Source records:
BEGIN
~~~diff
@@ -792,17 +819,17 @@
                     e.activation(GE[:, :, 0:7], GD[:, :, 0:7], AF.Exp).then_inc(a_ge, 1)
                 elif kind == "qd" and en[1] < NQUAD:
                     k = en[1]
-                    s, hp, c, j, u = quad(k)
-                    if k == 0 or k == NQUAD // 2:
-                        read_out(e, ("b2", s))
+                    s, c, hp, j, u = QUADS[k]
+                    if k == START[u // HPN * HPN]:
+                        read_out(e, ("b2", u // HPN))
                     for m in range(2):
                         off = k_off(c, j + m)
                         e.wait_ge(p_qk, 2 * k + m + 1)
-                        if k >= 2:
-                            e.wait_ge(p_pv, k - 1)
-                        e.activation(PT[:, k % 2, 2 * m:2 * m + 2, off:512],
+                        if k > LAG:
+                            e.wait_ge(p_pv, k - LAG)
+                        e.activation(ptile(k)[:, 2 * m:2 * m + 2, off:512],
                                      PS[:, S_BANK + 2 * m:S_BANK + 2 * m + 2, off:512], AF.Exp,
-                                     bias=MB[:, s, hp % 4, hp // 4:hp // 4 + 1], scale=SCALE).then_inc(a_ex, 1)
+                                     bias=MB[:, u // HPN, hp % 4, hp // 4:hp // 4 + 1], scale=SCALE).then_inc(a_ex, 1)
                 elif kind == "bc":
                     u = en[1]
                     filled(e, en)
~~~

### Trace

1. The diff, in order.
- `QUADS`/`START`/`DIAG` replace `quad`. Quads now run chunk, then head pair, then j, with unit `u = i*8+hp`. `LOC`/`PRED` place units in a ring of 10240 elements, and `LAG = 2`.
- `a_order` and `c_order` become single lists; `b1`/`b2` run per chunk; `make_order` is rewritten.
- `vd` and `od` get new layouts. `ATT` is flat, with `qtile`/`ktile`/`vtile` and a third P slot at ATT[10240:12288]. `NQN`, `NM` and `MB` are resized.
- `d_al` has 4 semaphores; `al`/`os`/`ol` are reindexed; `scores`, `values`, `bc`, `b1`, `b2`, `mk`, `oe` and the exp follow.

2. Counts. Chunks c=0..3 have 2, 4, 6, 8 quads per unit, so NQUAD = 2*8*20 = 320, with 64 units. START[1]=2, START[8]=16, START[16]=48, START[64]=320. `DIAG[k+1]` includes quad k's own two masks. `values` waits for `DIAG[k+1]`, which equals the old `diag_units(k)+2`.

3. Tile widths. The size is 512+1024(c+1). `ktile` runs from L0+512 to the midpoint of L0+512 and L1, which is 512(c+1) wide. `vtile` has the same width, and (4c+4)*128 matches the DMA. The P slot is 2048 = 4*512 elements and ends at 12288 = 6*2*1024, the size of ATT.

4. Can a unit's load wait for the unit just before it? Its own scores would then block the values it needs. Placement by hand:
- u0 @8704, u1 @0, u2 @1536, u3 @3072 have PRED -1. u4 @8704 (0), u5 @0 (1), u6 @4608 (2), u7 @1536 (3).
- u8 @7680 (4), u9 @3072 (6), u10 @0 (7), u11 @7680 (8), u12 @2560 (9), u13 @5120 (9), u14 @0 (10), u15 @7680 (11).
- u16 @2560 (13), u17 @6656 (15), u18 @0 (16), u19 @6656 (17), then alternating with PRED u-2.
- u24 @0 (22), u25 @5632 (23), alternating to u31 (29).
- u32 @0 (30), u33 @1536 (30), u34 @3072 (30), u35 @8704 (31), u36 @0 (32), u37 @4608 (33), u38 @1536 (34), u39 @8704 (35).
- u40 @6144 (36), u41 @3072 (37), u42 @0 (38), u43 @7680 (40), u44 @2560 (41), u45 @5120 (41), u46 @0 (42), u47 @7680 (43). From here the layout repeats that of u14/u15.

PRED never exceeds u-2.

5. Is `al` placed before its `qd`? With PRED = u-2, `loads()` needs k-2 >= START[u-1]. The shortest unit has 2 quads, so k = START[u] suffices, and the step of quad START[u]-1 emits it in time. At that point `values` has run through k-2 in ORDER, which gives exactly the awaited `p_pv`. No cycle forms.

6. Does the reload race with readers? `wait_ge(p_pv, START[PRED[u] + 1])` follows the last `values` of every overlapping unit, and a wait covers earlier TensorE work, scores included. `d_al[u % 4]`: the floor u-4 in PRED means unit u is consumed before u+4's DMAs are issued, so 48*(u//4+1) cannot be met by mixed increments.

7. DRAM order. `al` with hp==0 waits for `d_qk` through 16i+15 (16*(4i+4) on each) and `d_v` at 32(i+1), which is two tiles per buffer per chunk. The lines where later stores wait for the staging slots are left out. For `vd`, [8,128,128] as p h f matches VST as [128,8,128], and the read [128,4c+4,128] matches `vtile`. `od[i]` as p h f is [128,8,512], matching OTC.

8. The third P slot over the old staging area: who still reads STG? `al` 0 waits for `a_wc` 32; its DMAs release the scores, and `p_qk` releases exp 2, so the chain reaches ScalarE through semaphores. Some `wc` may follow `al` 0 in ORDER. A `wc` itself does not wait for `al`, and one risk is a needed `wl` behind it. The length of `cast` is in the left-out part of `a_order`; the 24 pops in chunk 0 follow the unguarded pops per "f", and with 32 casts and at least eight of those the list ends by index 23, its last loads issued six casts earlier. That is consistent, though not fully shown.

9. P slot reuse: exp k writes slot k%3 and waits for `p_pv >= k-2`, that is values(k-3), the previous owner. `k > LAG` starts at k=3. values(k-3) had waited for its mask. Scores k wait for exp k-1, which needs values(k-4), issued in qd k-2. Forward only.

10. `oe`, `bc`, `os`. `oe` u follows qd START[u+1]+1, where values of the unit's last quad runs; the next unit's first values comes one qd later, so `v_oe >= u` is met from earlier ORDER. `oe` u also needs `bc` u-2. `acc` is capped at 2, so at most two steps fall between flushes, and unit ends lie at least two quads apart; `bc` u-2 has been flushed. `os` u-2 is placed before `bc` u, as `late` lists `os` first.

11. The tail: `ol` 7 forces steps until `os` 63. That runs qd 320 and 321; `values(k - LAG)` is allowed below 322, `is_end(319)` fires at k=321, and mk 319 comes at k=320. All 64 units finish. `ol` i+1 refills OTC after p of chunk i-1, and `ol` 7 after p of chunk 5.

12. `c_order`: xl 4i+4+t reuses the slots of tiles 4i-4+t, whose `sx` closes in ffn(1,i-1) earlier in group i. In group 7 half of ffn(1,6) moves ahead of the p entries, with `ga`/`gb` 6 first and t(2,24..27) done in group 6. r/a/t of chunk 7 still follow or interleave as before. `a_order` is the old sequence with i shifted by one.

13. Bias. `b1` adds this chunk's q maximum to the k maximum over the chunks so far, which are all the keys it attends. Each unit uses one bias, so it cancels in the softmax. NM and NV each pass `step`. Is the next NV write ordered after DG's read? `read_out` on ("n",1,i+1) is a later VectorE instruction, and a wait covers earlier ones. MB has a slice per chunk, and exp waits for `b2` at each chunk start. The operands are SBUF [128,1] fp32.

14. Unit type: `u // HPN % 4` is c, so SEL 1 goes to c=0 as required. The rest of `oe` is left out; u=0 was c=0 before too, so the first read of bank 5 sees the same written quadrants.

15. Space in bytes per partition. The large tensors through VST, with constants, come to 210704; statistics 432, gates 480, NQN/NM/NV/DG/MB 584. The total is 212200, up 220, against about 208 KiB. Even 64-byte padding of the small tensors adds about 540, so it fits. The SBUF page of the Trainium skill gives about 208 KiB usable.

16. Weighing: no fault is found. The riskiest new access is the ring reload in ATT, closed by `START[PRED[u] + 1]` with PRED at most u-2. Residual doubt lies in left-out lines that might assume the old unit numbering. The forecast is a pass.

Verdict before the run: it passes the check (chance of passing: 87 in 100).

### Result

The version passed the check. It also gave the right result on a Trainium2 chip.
END
EXERCISE DIRECTIONS: All lines above from the line with "1. The diff, in order." through the line with "the exp follow.", both included, are to be set down exactly, with nothing else.

ANSWER SECTION:
1. The diff, in order.
- `QUADS`/`START`/`DIAG` replace `quad`. Quads now run chunk, then head pair, then j, with unit `u = i*8+hp`. `LOC`/`PRED` place units in a ring of 10240 elements, and `LAG = 2`.
- `a_order` and `c_order` become single lists; `b1`/`b2` run per chunk; `make_order` is rewritten.
- `vd` and `od` get new layouts. `ATT` is flat, with `qtile`/`ktile`/`vtile` and a third P slot at ATT[10240:12288]. `NQN`, `NM` and `MB` are resized.
- `d_al` has 4 semaphores; `al`/`os`/`ol` are reindexed; `scores`, `values`, `bc`, `b1`, `b2`, `mk`, `oe` and the exp follow.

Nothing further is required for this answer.